(AIM OF THE TASK): Find the line containing "keep[:NB, 1 +" in the entries below. Restate it and each line after it, word for word, up to and including the line containing "nc.scalar.activation(sd, mv[:, 1:2], AF.Sqrt, bias=eps[:P])".

[Stored items from a collection]
—————

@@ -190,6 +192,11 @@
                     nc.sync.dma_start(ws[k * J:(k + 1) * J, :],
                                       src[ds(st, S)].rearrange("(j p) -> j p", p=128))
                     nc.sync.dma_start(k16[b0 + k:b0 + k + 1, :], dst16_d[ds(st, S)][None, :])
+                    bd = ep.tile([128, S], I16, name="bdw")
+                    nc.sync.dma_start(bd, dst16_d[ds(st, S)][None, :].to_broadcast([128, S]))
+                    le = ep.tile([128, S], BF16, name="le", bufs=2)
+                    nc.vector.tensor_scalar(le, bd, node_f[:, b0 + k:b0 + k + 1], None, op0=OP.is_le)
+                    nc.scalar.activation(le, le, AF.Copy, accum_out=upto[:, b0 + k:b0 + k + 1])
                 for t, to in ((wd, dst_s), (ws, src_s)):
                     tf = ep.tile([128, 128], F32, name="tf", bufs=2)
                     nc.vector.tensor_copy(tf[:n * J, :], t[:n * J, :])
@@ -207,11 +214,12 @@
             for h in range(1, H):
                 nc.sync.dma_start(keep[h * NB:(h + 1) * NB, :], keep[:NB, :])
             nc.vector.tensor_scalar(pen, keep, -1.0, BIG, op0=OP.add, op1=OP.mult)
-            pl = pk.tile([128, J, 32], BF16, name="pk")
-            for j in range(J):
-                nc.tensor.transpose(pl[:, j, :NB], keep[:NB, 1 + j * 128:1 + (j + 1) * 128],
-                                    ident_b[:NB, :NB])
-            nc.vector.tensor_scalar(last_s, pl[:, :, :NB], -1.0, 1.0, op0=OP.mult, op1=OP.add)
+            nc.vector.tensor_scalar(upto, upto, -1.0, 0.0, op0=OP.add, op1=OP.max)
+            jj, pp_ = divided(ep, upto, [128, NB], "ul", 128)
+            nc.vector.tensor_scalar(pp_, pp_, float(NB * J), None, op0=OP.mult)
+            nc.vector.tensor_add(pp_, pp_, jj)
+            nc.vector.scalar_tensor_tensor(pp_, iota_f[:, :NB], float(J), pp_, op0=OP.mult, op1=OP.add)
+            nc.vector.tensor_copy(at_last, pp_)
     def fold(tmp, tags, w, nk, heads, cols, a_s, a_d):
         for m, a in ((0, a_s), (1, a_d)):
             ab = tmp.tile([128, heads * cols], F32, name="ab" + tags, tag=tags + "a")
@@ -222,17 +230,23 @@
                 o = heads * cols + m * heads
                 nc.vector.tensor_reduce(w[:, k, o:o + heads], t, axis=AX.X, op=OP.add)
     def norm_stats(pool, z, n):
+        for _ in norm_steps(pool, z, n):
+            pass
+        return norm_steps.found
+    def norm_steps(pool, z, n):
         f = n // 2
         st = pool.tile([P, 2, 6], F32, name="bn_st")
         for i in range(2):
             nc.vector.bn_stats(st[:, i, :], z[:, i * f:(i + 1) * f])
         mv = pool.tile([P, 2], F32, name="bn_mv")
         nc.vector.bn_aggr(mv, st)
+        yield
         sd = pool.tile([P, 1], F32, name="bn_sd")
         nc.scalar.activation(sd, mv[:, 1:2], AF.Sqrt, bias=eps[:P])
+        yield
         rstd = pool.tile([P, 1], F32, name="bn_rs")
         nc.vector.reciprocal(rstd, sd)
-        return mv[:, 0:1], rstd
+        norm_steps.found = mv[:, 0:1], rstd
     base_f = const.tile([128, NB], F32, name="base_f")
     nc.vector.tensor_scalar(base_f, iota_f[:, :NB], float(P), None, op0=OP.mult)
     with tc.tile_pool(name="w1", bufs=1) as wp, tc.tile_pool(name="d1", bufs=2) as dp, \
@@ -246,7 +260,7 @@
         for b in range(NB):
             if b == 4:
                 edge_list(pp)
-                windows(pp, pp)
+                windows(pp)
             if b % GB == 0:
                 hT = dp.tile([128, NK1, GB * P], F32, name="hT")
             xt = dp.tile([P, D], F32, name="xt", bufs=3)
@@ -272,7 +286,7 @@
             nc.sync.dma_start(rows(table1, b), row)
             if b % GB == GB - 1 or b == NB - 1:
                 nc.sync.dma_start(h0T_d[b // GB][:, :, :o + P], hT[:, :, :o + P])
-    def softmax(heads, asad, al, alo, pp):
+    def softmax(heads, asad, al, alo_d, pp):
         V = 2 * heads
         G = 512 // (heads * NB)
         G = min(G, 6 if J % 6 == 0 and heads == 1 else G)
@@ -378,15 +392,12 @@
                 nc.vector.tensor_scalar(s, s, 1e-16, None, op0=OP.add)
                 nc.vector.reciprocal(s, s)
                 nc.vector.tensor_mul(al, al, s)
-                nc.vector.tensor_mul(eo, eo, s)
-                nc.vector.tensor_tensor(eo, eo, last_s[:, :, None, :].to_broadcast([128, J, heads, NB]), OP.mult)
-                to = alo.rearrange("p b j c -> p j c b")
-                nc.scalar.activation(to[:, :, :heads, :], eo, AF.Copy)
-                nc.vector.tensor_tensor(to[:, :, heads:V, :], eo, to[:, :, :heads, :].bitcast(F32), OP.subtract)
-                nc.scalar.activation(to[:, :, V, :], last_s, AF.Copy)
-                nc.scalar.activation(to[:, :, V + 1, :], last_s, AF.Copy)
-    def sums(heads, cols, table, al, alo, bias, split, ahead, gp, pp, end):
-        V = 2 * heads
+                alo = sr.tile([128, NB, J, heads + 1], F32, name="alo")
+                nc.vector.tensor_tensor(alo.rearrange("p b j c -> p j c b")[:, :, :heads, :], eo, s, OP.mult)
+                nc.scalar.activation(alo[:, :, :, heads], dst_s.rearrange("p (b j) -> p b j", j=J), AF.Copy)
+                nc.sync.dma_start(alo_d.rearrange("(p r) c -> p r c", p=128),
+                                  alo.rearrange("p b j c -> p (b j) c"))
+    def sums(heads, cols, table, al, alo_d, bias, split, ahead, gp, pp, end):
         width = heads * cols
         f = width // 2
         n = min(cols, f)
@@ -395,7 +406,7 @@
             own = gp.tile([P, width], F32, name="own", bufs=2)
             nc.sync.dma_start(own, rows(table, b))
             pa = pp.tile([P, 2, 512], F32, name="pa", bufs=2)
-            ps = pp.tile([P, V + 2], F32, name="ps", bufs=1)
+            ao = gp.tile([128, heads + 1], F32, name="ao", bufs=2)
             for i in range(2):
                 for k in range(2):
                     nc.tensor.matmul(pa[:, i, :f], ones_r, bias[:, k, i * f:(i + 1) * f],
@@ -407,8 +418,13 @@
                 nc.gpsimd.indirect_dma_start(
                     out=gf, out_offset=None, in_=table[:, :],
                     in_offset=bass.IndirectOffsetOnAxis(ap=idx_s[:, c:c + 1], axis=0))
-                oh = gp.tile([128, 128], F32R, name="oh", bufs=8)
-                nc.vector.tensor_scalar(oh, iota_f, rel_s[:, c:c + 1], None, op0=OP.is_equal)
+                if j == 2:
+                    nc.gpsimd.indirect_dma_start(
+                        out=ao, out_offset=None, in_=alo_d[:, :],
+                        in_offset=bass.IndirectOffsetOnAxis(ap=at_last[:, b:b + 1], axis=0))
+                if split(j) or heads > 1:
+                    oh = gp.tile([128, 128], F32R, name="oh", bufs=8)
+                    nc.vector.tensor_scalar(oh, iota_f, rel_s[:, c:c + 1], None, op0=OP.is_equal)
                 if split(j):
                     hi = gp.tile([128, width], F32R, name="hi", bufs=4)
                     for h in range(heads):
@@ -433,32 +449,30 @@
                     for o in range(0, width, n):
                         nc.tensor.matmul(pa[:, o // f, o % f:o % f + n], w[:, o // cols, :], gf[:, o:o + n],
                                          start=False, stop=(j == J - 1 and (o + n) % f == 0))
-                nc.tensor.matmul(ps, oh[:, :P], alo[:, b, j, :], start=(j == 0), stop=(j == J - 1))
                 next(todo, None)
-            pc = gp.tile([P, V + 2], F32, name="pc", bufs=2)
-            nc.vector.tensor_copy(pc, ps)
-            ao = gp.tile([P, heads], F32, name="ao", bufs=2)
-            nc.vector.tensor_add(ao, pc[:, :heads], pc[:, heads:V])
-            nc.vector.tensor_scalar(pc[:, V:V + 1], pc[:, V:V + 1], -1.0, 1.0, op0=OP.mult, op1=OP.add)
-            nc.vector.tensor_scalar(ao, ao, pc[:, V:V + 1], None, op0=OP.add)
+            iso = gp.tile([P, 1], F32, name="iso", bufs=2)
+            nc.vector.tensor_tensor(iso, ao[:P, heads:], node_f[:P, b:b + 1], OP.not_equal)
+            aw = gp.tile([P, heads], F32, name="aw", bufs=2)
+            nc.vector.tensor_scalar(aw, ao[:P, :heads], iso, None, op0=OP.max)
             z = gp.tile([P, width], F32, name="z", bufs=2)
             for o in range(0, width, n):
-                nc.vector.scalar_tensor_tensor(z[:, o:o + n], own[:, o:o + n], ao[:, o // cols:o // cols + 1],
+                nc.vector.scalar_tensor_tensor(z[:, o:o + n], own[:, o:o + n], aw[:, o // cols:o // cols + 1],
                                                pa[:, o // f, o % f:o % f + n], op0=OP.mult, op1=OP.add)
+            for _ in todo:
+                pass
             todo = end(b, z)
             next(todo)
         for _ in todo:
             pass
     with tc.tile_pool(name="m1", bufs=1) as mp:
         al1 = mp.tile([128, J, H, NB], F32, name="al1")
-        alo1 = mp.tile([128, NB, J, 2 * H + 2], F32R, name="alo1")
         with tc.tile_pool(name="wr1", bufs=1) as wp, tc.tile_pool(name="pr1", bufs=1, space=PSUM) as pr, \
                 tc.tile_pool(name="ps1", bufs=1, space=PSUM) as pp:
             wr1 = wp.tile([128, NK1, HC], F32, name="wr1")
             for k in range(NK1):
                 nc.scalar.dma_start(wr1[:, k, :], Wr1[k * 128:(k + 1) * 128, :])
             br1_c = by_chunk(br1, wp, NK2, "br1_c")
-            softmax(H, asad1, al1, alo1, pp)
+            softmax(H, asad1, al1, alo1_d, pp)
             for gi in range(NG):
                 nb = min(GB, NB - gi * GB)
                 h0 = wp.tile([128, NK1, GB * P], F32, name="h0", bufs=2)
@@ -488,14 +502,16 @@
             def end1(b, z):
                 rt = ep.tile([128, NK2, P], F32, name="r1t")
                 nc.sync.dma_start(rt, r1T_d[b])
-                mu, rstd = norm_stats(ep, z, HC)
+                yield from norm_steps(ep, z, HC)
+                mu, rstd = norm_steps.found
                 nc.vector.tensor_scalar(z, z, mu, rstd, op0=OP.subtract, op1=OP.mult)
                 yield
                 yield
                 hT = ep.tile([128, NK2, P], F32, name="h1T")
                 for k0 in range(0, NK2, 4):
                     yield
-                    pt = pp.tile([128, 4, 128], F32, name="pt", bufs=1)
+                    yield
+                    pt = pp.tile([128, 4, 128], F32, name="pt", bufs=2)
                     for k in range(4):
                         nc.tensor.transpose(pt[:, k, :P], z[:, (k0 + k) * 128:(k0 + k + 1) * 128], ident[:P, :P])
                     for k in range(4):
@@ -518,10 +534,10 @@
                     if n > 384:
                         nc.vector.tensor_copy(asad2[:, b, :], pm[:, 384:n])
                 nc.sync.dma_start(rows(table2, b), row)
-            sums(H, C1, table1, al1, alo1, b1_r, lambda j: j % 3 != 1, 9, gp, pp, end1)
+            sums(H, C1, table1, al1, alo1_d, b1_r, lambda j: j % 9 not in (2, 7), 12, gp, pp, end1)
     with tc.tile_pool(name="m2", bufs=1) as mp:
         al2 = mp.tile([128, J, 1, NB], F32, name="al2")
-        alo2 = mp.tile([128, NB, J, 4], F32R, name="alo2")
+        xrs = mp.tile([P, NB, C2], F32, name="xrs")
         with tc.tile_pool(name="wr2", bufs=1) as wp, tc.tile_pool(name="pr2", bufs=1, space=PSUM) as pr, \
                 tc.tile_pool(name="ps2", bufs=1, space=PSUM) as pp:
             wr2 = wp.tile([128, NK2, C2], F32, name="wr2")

—————

(RESPONSE TO THIS TASK):
-                nc.tensor.transpose(pl[:, j, :NB], keep[:NB, 1 + j * 128:1 + (j + 1) * 128],
-                                    ident_b[:NB, :NB])
-            nc.vector.tensor_scalar(last_s, pl[:, :, :NB], -1.0, 1.0, op0=OP.mult, op1=OP.add)
+            nc.vector.tensor_scalar(upto, upto, -1.0, 0.0, op0=OP.add, op1=OP.max)
+            jj, pp_ = divided(ep, upto, [128, NB], "ul", 128)
+            nc.vector.tensor_scalar(pp_, pp_, float(NB * J), None, op0=OP.mult)
+            nc.vector.tensor_add(pp_, pp_, jj)
+            nc.vector.scalar_tensor_tensor(pp_, iota_f[:, :NB], float(J), pp_, op0=OP.mult, op1=OP.add)
+            nc.vector.tensor_copy(at_last, pp_)
     def fold(tmp, tags, w, nk, heads, cols, a_s, a_d):
         for m, a in ((0, a_s), (1, a_d)):
             ab = tmp.tile([128, heads * cols], F32, name="ab" + tags, tag=tags + "a")
@@ -222,17 +230,23 @@
                 o = heads * cols + m * heads
                 nc.vector.tensor_reduce(w[:, k, o:o + heads], t, axis=AX.X, op=OP.add)
     def norm_stats(pool, z, n):
+        for _ in norm_steps(pool, z, n):
+            pass
+        return norm_steps.found
+    def norm_steps(pool, z, n):
         f = n // 2
         st = pool.tile([P, 2, 6], F32, name="bn_st")
         for i in range(2):
             nc.vector.bn_stats(st[:, i, :], z[:, i * f:(i + 1) * f])
         mv = pool.tile([P, 2], F32, name="bn_mv")
         nc.vector.bn_aggr(mv, st)
+        yield
         sd = pool.tile([P, 1], F32, name="bn_sd")
         nc.scalar.activation(sd, mv[:, 1:2], AF.Sqrt, bias=eps[:P])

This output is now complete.